##### EXCERPTED DATA

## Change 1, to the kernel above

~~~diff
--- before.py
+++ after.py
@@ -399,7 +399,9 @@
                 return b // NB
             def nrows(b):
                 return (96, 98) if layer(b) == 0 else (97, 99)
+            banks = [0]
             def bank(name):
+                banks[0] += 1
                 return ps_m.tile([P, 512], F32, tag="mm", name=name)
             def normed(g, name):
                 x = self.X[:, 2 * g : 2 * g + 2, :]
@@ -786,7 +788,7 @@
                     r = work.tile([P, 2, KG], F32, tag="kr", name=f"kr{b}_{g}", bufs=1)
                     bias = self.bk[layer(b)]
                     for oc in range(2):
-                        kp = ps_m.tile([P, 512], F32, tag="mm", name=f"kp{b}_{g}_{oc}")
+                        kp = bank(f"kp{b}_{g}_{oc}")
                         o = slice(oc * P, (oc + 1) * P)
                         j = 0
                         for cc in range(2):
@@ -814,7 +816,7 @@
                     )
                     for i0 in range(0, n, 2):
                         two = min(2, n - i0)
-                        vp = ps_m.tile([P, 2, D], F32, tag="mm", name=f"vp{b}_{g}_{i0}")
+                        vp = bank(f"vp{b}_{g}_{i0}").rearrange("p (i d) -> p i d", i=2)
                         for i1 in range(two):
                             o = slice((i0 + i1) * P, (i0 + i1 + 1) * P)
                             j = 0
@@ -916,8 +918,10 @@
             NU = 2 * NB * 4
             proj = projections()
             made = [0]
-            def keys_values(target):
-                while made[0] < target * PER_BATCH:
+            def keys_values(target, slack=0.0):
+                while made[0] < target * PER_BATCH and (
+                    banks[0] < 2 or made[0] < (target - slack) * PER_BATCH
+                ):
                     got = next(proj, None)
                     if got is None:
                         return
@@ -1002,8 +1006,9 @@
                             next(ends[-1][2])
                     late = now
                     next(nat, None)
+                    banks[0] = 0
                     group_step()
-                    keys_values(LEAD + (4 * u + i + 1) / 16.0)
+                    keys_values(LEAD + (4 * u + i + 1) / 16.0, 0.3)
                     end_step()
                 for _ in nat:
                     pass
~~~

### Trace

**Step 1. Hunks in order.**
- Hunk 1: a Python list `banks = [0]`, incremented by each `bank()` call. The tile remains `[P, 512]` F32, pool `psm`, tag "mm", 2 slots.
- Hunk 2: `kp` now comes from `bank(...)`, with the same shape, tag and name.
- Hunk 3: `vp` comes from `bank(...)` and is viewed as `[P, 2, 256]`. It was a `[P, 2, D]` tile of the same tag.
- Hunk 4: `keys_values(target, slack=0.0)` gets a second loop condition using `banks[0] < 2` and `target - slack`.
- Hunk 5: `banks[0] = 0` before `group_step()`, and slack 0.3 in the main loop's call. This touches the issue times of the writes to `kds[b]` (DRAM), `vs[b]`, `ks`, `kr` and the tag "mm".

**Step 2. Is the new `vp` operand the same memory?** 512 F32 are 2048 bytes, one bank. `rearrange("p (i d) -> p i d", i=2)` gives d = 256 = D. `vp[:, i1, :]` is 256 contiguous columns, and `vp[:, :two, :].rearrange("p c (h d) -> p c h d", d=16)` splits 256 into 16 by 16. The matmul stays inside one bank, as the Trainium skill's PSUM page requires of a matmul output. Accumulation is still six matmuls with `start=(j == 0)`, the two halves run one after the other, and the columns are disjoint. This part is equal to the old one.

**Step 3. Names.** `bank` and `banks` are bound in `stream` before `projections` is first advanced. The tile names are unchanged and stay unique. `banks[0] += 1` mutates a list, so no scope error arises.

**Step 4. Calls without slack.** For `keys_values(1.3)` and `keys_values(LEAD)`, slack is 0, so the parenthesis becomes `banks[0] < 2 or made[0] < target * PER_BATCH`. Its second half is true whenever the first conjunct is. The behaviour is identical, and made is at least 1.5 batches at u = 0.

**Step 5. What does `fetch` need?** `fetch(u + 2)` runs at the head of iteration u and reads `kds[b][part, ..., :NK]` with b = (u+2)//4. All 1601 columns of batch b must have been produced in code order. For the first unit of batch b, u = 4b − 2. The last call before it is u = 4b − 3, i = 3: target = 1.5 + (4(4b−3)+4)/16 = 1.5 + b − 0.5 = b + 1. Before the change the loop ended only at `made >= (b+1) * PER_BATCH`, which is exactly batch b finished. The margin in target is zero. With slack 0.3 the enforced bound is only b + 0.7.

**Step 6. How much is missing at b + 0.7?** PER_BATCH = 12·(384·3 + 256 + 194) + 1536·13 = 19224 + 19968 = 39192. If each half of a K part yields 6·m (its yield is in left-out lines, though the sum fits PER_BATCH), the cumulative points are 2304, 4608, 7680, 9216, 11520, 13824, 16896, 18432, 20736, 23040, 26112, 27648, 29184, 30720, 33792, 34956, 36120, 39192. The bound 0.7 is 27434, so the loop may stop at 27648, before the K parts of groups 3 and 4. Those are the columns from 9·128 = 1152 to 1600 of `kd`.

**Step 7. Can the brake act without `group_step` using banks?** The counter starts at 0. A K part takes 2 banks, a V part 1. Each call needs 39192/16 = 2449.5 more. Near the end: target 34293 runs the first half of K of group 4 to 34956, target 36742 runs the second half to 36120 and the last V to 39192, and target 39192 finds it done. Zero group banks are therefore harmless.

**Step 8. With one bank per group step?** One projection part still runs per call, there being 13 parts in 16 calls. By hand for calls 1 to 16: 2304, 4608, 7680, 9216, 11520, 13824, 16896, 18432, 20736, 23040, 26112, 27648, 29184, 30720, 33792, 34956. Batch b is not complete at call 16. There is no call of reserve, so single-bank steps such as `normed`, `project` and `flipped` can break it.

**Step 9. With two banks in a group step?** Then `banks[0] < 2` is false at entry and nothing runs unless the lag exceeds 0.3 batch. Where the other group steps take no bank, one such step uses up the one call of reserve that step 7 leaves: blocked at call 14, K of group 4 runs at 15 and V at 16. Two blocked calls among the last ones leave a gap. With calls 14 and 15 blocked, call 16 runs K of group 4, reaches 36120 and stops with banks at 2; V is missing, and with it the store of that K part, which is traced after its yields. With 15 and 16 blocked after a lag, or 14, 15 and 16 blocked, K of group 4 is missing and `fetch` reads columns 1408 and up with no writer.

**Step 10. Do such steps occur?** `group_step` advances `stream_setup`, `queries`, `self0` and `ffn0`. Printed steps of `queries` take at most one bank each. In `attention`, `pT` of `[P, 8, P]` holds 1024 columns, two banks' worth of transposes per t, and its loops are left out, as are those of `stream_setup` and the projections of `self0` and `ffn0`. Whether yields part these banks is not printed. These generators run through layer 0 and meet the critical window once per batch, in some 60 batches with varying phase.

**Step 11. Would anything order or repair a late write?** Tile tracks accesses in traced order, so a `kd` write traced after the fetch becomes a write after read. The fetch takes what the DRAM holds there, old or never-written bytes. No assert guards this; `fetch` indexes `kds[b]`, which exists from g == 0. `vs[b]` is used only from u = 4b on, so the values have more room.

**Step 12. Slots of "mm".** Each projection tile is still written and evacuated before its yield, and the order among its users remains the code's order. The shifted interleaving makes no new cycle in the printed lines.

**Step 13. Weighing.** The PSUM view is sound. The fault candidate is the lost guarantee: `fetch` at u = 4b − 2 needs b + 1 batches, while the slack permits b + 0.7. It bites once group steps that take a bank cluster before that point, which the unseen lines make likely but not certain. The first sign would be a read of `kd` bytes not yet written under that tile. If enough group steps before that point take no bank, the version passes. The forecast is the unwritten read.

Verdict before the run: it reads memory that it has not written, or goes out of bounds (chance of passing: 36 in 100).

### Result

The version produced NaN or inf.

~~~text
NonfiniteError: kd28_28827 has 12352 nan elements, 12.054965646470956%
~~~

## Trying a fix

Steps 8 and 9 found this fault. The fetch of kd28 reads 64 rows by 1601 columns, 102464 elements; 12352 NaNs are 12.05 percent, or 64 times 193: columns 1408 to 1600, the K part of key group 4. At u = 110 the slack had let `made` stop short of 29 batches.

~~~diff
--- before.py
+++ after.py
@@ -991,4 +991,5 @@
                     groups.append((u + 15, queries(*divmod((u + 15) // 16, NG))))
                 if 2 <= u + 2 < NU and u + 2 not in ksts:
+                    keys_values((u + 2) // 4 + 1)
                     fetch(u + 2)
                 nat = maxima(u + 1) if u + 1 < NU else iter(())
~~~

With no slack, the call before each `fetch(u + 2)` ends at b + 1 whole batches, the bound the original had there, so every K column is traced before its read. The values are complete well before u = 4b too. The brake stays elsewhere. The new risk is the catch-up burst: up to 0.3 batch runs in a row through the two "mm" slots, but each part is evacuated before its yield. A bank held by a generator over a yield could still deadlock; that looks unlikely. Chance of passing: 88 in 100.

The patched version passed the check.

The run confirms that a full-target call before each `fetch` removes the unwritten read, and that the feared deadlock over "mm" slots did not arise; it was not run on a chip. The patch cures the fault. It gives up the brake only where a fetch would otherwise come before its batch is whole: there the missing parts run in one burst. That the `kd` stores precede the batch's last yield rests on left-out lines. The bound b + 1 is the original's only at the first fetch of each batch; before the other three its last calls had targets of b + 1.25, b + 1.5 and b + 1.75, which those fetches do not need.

##########

__ACTIVITY__.
Above are the records. How many of their lines hold "same"? Answer with the number alone.

__REPLY__.
3